▶ [THE TASK]: Working from the entries below, give again each line from the first through the one containing "## What was changed", exactly and with nothing else.

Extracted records
○ ○ ○ ○

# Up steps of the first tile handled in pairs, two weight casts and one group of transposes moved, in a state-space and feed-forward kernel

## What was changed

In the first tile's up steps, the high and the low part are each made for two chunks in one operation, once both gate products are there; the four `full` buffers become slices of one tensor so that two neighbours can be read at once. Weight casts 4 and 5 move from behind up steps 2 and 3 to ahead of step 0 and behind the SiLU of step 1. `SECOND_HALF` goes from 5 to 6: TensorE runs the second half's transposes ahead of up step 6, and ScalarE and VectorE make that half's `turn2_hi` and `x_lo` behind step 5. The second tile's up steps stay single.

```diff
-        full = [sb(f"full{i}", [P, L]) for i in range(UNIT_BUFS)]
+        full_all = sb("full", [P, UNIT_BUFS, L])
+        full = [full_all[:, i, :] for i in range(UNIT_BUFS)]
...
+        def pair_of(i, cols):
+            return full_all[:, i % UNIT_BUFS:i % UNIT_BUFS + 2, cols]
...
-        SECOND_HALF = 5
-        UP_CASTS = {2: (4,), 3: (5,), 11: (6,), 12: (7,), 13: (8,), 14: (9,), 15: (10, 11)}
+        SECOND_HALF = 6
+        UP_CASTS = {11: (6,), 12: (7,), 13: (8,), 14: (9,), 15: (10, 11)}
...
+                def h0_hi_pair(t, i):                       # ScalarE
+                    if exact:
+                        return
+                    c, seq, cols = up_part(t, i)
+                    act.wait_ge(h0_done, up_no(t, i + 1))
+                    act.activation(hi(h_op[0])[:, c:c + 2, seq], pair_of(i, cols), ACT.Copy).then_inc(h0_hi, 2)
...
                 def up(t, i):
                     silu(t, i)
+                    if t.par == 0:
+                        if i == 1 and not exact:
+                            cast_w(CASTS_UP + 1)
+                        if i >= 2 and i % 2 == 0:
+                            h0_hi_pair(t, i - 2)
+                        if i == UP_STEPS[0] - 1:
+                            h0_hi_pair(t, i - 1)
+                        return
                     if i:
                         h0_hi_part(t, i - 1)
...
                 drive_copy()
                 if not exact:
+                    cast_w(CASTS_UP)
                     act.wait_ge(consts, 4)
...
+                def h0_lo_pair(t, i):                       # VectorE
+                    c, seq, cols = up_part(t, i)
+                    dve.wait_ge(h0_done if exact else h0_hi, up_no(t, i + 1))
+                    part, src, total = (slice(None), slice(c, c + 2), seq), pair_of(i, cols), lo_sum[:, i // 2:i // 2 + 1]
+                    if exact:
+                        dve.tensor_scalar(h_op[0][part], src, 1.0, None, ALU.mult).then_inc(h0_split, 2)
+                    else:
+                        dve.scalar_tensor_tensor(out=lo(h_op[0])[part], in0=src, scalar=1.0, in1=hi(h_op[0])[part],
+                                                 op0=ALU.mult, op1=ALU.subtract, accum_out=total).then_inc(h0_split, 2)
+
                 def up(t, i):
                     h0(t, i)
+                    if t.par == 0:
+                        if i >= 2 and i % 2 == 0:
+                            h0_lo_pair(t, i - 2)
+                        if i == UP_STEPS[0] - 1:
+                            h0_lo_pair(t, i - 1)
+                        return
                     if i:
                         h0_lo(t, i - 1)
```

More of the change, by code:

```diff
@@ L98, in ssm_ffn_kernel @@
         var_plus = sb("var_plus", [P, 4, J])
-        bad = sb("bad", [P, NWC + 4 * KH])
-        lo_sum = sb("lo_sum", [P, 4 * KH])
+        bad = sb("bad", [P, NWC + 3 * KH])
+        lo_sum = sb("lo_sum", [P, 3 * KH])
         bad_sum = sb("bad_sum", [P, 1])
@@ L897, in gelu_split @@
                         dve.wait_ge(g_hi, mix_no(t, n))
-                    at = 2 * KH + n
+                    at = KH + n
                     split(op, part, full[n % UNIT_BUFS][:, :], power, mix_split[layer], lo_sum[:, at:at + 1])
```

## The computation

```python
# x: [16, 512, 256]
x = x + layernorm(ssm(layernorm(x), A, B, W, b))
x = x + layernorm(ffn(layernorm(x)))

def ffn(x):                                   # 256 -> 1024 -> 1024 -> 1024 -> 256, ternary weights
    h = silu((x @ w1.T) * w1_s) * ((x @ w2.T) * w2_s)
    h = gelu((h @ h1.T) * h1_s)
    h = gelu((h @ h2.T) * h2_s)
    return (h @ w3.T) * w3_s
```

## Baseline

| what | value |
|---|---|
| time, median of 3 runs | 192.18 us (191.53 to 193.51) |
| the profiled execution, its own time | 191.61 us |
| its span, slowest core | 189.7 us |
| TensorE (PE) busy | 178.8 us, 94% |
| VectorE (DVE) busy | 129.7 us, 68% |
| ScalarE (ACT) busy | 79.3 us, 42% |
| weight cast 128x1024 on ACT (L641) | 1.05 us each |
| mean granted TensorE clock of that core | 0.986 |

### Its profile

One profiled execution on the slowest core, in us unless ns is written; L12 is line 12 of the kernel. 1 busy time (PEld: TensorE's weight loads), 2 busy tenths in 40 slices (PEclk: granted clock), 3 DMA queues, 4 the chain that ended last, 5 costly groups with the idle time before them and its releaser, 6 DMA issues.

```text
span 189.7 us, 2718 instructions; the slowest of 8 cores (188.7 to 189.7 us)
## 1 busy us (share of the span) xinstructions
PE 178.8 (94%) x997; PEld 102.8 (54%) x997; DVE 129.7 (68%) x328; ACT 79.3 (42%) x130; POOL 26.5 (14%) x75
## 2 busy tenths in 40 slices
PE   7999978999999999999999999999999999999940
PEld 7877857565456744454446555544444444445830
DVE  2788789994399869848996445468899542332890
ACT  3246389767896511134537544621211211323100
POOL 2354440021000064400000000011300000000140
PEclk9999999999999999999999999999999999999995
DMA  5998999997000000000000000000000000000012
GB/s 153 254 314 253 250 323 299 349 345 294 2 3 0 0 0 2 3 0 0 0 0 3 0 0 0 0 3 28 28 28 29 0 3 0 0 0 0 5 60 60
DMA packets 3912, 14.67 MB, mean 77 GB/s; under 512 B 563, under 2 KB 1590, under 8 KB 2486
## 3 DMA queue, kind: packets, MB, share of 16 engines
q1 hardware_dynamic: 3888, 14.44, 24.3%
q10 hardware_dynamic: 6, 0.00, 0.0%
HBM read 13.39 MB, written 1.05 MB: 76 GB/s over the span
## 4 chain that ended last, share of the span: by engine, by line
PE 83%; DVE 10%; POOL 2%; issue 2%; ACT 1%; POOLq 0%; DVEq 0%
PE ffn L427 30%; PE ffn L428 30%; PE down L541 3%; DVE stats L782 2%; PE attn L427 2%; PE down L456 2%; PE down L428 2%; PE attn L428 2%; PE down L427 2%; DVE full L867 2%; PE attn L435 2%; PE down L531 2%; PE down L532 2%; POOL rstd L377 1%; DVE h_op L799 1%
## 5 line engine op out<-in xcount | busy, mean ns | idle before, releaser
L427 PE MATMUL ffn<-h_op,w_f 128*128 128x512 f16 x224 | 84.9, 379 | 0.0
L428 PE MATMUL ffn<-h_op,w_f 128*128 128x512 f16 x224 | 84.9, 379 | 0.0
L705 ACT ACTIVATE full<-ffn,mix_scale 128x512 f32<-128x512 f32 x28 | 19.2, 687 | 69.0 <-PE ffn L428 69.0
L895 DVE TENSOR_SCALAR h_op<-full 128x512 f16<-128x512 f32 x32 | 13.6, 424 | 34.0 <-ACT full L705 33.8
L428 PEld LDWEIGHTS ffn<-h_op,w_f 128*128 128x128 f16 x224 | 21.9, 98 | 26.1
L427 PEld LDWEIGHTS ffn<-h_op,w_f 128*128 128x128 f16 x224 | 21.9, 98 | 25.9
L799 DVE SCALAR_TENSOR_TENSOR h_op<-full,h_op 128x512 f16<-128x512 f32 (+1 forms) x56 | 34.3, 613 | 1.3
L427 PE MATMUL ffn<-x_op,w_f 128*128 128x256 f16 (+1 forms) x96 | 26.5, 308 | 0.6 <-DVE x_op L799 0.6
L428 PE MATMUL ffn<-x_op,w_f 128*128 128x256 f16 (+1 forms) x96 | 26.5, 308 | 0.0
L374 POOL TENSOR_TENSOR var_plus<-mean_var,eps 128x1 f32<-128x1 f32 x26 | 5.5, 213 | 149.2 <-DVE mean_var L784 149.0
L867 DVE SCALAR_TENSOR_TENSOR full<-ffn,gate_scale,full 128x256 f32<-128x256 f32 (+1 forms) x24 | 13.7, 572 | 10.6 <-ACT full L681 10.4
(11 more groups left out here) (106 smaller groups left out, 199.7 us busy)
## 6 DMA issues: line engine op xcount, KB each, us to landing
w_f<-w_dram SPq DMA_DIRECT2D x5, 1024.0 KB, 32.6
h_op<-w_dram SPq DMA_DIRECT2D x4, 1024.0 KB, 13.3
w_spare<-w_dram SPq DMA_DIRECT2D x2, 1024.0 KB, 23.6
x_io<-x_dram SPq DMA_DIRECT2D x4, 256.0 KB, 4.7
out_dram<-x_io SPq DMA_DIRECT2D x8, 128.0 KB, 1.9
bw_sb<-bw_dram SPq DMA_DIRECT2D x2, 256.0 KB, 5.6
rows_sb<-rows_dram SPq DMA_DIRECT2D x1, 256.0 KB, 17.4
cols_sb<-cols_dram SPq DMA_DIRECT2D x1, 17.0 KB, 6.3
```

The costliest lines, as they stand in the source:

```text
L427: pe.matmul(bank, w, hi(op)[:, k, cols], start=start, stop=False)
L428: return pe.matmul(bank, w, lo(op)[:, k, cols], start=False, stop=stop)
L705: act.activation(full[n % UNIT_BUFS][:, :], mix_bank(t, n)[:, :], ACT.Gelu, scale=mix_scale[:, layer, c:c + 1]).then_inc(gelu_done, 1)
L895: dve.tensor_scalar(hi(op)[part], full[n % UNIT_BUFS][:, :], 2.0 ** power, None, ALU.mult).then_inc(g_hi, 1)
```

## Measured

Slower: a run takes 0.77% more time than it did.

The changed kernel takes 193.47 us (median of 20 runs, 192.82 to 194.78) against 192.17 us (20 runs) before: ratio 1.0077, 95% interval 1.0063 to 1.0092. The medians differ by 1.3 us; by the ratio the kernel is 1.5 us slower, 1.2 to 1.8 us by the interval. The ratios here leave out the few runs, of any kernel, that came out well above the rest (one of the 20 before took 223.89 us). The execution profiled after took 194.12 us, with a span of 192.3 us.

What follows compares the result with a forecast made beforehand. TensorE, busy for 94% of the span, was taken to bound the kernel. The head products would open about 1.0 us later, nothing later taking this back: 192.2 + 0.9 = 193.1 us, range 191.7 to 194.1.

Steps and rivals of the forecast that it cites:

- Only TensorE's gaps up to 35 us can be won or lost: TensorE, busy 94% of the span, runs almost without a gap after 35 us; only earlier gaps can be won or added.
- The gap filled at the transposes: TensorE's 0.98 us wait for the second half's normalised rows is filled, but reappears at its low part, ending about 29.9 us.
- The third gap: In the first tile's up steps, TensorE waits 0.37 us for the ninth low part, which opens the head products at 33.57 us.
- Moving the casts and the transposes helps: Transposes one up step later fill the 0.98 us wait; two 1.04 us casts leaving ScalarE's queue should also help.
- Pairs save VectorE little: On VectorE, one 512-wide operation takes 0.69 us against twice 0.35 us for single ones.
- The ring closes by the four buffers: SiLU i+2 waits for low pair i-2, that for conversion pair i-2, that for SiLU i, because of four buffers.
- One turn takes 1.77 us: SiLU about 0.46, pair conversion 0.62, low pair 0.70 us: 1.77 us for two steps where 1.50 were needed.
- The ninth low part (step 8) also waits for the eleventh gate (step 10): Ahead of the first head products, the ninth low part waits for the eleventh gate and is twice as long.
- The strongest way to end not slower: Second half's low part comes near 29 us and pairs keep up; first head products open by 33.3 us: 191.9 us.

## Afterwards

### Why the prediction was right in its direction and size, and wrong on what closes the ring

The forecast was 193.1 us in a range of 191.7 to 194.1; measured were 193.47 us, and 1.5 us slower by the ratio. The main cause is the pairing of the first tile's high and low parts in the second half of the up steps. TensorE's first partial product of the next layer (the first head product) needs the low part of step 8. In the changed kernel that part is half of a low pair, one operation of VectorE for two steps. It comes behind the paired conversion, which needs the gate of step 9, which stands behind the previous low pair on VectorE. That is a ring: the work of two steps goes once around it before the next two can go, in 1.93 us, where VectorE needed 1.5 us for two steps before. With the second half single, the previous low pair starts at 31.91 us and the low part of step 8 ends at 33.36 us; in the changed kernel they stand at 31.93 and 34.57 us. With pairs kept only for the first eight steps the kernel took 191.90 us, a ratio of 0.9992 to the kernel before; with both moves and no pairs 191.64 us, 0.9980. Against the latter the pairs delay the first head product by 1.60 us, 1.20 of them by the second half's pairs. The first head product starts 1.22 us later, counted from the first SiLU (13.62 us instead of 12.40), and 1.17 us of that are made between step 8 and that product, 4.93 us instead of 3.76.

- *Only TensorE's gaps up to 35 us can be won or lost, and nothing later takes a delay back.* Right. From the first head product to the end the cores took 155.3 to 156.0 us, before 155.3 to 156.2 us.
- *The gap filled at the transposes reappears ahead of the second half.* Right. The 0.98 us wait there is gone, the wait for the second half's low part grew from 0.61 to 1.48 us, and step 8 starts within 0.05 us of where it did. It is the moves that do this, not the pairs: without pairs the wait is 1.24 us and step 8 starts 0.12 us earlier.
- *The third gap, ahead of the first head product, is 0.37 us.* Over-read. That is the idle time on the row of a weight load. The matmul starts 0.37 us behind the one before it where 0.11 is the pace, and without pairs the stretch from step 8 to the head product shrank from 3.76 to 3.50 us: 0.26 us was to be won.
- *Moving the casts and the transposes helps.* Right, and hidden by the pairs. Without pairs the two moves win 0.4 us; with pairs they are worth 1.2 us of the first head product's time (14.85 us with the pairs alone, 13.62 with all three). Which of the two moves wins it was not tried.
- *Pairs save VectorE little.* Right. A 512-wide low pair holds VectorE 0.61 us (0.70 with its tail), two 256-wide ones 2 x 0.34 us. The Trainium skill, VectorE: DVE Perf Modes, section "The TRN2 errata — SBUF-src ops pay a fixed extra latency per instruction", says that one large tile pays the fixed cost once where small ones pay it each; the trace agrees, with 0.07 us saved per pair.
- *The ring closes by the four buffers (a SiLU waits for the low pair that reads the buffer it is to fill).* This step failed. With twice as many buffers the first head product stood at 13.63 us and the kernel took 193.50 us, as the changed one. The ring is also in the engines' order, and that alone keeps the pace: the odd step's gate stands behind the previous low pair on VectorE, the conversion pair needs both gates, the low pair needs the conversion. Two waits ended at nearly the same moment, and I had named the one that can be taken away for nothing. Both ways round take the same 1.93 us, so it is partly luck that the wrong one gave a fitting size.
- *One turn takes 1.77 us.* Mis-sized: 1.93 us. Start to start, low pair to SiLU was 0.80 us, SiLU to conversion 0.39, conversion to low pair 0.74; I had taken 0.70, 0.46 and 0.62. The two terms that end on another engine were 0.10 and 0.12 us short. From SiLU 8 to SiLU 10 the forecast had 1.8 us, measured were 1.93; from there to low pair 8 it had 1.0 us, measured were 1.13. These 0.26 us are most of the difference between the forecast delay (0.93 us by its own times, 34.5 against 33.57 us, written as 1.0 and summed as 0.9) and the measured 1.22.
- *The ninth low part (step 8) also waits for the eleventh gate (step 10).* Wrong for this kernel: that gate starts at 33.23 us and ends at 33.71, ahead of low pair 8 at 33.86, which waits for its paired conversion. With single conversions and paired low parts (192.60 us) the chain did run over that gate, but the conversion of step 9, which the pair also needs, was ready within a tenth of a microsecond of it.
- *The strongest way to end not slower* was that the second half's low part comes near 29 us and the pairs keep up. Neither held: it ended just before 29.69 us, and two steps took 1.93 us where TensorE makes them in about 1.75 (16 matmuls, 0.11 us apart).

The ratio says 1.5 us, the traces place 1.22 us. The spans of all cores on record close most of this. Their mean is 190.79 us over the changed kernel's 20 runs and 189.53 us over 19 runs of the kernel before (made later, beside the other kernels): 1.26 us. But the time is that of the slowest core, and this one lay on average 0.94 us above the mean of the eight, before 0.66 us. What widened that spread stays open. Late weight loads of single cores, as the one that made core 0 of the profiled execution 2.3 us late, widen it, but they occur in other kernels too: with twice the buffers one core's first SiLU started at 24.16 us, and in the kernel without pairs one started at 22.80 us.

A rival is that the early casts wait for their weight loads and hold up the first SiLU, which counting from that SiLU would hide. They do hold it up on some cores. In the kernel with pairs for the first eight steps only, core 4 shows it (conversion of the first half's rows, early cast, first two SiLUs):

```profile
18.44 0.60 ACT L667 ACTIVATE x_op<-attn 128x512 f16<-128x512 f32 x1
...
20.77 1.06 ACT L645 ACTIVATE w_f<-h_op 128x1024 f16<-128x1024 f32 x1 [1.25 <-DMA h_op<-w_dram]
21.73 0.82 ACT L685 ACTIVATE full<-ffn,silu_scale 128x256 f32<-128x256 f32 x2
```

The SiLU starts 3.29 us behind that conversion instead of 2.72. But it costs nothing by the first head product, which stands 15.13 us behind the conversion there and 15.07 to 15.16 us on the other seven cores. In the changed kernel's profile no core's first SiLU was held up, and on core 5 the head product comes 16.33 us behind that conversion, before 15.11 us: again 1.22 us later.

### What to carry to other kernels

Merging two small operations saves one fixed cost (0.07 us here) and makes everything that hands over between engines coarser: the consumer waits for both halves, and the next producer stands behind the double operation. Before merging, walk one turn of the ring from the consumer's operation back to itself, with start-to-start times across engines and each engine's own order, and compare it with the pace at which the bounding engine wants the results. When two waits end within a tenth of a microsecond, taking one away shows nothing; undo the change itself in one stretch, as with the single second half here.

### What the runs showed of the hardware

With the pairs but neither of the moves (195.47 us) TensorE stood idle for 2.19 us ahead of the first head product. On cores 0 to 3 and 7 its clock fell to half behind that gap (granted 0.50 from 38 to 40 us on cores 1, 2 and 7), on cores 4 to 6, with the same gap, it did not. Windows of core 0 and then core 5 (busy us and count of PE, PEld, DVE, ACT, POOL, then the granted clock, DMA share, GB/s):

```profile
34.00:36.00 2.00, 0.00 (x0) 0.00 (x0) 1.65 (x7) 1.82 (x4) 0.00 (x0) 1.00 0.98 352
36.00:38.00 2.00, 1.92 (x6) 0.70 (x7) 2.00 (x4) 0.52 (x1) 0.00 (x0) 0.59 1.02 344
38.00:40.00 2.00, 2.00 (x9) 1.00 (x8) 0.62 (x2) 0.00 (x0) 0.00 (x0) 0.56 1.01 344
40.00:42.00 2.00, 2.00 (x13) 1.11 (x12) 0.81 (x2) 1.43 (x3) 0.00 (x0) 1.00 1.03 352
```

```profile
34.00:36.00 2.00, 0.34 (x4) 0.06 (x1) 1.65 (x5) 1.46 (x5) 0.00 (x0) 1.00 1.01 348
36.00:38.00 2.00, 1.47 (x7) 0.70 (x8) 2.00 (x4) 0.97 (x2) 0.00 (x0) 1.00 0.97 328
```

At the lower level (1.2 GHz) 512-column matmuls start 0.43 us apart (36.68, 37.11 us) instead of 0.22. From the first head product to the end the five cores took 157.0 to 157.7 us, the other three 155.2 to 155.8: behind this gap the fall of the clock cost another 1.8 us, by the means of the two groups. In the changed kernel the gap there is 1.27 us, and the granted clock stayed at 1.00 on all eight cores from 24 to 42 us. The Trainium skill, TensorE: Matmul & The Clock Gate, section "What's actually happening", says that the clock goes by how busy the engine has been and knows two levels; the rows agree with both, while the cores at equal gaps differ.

○ ○ ○ ○

▶ [ANSWER TO THIS EXERCISE]:
# Up steps of the first tile handled in pairs, two weight casts and one group of transposes moved, in a state-space and feed-forward kernel

## What was changed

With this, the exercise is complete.